• [REQUIRED ACTION]:
From the entries that follow, extract each line holding the string "einsum".

• [INPUT RECORDS]:
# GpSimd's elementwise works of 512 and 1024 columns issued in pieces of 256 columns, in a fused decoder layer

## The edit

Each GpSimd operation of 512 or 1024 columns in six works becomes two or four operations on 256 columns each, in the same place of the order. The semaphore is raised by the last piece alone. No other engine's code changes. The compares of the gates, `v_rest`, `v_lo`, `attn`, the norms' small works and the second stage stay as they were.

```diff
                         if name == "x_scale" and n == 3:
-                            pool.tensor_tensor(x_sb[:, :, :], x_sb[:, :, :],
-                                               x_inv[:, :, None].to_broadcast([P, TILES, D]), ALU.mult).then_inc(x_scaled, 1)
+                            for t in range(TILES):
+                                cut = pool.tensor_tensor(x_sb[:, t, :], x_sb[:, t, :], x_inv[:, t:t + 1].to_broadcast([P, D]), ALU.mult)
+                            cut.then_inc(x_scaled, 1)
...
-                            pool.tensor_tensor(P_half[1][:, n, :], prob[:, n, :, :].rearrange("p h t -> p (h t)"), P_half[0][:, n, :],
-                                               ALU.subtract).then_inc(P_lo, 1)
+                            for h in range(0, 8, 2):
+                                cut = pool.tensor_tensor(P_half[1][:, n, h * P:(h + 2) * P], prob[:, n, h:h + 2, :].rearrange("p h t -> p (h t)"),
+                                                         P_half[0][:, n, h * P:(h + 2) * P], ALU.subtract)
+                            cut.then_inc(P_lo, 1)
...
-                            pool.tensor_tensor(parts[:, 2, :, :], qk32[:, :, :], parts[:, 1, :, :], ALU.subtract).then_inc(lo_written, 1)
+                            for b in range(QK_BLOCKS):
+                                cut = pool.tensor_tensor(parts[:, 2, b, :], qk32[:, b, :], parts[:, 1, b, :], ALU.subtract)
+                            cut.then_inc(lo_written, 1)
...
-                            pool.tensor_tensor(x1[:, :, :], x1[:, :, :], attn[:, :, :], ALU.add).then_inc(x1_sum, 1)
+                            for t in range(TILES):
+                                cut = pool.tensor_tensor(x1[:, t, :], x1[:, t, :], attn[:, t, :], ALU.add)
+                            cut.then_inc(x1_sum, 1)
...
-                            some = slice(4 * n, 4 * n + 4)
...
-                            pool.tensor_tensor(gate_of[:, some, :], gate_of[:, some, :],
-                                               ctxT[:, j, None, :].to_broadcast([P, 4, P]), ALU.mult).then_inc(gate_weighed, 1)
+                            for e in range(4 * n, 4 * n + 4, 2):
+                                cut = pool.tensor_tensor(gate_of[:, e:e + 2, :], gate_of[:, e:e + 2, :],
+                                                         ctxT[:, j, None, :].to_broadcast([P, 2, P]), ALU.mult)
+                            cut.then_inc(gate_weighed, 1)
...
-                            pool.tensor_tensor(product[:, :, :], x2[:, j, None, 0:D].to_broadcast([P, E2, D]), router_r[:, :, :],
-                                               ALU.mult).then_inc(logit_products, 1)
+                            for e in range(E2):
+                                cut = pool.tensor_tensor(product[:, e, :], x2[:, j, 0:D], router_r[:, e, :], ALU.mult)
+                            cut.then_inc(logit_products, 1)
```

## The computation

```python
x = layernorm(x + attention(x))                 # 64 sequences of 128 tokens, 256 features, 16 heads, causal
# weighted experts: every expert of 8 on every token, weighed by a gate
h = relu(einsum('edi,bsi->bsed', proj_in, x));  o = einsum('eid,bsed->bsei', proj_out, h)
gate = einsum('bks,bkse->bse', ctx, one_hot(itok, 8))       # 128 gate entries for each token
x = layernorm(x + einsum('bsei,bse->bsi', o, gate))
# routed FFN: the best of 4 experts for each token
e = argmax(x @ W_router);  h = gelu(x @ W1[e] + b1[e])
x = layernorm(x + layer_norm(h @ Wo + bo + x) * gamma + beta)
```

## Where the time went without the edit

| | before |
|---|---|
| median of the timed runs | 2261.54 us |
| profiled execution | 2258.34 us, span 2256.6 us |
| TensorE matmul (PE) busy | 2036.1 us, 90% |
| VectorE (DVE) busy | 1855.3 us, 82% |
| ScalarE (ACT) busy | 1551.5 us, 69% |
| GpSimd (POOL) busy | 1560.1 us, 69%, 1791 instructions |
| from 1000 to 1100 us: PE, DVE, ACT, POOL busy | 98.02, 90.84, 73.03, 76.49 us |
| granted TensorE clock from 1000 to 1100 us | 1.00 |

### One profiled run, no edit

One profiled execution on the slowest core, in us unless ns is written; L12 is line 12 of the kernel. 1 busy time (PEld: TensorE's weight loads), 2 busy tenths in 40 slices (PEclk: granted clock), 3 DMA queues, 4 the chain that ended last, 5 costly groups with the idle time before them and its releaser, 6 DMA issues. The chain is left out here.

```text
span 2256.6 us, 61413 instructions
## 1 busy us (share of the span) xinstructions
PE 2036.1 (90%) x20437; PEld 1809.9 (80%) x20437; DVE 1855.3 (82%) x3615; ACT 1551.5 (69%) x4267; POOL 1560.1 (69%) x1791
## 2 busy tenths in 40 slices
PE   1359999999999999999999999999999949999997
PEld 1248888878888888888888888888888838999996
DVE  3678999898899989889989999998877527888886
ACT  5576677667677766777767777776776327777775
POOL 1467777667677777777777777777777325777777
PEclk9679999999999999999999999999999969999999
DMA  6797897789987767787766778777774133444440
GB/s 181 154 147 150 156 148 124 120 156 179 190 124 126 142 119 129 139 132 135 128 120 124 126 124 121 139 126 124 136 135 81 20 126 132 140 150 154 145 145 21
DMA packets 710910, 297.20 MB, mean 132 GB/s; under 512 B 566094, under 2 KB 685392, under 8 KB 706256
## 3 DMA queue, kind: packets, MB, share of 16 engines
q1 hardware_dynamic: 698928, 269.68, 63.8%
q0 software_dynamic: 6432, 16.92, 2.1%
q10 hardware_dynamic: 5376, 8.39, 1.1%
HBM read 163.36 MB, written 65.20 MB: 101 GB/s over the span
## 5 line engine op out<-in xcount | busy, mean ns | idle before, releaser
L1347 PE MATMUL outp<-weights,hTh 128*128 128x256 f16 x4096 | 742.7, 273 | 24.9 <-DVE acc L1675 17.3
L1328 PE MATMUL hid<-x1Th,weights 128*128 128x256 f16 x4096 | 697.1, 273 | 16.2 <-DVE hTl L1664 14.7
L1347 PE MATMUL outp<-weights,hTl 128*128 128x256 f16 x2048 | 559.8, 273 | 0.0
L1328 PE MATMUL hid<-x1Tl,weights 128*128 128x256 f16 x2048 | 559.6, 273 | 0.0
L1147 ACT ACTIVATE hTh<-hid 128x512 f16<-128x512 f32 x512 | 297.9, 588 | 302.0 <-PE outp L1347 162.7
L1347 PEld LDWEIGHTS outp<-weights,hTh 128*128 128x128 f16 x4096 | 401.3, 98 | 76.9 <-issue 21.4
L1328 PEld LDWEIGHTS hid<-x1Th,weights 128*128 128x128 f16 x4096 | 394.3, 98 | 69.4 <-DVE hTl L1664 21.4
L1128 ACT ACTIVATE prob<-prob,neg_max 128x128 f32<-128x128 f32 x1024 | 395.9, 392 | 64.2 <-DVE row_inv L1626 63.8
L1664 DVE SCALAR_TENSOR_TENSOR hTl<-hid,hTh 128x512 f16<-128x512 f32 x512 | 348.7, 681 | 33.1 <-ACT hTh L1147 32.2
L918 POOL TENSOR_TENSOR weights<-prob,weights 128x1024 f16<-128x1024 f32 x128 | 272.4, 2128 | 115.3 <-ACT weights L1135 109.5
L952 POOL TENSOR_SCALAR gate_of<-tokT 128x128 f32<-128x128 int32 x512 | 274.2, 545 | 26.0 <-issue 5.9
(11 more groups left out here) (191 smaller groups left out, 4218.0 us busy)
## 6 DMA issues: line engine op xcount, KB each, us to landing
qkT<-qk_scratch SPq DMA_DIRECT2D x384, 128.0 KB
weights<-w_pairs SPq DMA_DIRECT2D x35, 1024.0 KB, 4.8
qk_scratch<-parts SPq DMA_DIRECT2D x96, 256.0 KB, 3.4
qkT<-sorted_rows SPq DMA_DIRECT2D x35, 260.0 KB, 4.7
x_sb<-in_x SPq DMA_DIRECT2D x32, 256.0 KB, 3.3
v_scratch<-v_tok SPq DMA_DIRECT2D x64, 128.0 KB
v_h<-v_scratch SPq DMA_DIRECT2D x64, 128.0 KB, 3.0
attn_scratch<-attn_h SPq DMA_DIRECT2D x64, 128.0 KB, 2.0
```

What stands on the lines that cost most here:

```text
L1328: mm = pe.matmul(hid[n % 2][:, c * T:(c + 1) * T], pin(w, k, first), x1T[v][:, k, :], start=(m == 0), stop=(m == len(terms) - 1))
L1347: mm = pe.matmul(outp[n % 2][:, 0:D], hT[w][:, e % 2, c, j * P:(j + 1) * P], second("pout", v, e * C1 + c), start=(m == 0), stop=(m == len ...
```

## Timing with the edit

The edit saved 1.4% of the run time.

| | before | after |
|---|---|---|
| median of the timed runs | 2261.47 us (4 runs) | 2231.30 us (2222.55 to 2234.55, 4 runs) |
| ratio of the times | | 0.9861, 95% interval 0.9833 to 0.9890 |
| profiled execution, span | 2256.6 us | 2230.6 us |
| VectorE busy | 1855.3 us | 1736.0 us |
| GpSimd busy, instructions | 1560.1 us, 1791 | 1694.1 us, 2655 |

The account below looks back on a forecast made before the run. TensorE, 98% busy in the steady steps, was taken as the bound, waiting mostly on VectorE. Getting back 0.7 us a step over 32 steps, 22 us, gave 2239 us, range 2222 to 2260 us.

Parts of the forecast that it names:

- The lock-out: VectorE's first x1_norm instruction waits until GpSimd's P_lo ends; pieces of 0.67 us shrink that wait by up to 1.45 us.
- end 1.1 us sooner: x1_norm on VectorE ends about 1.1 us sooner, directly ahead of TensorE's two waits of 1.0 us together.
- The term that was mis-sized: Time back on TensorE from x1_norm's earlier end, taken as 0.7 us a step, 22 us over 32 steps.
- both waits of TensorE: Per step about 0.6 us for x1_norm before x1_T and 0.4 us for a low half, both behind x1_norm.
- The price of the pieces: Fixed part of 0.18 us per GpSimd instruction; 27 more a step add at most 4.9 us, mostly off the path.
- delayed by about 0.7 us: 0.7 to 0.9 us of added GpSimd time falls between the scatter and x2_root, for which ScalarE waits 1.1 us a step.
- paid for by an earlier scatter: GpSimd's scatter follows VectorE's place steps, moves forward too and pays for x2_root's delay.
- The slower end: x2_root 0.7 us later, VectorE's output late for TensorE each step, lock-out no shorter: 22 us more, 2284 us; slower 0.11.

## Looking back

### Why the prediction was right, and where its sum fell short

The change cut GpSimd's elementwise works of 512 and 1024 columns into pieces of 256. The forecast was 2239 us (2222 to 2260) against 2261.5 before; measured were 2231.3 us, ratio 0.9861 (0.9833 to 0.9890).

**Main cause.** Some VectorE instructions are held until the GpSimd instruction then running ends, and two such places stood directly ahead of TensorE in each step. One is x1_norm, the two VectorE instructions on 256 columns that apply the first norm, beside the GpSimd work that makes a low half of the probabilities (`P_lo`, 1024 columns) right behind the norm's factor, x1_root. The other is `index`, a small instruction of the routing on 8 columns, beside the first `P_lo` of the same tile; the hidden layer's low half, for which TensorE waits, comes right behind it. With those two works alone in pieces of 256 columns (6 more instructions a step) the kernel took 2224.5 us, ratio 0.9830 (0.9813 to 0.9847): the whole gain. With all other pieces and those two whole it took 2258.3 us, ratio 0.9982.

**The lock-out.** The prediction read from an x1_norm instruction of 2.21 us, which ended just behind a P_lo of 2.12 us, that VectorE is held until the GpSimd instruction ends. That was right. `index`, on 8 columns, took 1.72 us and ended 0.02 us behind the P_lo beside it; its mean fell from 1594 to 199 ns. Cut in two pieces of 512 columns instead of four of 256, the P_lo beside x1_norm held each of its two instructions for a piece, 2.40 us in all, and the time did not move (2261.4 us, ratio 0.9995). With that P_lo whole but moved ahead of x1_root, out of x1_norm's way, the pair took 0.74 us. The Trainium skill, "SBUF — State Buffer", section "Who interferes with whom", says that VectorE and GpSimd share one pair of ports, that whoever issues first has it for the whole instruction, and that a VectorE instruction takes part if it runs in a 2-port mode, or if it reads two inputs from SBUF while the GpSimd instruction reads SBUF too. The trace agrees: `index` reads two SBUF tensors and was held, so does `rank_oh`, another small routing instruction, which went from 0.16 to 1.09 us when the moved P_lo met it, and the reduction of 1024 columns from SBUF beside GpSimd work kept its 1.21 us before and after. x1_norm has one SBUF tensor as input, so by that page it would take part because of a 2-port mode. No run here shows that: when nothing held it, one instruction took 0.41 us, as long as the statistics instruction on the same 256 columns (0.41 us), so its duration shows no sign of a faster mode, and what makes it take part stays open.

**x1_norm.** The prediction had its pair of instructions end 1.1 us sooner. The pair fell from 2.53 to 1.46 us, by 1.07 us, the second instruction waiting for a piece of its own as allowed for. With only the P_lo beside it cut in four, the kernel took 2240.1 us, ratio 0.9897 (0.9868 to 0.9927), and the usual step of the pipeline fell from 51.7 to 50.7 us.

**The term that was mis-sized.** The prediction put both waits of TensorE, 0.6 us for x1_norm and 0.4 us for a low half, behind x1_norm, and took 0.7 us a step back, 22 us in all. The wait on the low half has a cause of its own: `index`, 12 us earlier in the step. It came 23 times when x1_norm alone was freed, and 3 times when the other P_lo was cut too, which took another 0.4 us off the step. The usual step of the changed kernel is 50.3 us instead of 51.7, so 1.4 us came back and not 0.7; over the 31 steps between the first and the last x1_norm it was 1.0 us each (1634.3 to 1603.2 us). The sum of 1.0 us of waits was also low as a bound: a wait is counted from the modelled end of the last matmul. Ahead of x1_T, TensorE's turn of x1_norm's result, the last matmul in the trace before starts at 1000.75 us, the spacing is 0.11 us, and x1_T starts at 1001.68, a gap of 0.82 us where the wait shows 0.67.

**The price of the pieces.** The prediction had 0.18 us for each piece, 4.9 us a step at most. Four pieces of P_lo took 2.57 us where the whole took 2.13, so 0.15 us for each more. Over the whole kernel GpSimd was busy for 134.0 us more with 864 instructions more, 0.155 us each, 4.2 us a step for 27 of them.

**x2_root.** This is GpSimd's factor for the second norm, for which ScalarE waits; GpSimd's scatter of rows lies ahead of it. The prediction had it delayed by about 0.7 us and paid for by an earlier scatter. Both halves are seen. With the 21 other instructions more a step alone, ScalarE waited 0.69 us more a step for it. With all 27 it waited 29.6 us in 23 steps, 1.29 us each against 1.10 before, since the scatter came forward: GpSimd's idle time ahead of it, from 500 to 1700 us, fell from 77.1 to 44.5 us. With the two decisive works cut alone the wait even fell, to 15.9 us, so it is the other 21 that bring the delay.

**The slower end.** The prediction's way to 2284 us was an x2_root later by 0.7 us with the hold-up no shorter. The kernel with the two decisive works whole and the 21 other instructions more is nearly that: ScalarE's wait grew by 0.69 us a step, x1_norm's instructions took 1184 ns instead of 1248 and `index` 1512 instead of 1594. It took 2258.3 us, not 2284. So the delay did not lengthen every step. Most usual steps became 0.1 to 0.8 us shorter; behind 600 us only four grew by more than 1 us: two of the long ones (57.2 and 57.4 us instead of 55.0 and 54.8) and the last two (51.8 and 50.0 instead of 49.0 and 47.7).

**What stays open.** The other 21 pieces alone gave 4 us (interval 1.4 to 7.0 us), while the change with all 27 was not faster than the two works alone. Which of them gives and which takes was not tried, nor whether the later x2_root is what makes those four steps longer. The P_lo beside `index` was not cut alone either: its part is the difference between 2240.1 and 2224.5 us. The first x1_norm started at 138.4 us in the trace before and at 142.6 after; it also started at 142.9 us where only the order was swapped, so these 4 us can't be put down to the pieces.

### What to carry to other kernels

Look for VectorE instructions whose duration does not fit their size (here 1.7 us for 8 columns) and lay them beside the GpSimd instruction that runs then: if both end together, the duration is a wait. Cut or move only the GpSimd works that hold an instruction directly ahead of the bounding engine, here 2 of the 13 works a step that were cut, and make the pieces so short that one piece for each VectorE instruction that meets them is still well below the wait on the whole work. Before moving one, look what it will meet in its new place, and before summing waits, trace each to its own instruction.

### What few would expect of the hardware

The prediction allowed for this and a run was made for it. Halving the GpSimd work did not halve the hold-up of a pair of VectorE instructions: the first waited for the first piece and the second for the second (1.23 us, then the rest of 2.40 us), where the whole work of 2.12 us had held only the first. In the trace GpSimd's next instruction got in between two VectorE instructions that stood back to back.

• [WRITTEN RESPONSE]:
h = relu(einsum('edi,bsi->bsed', proj_in, x));  o = einsum('eid,bsed->bsei', proj_out, h)
gate = einsum('bks,bkse->bse', ctx, one_hot(itok, 8))       # 128 gate entries for each token
x = layernorm(x + einsum('bsei,bse->bsi', o, gate))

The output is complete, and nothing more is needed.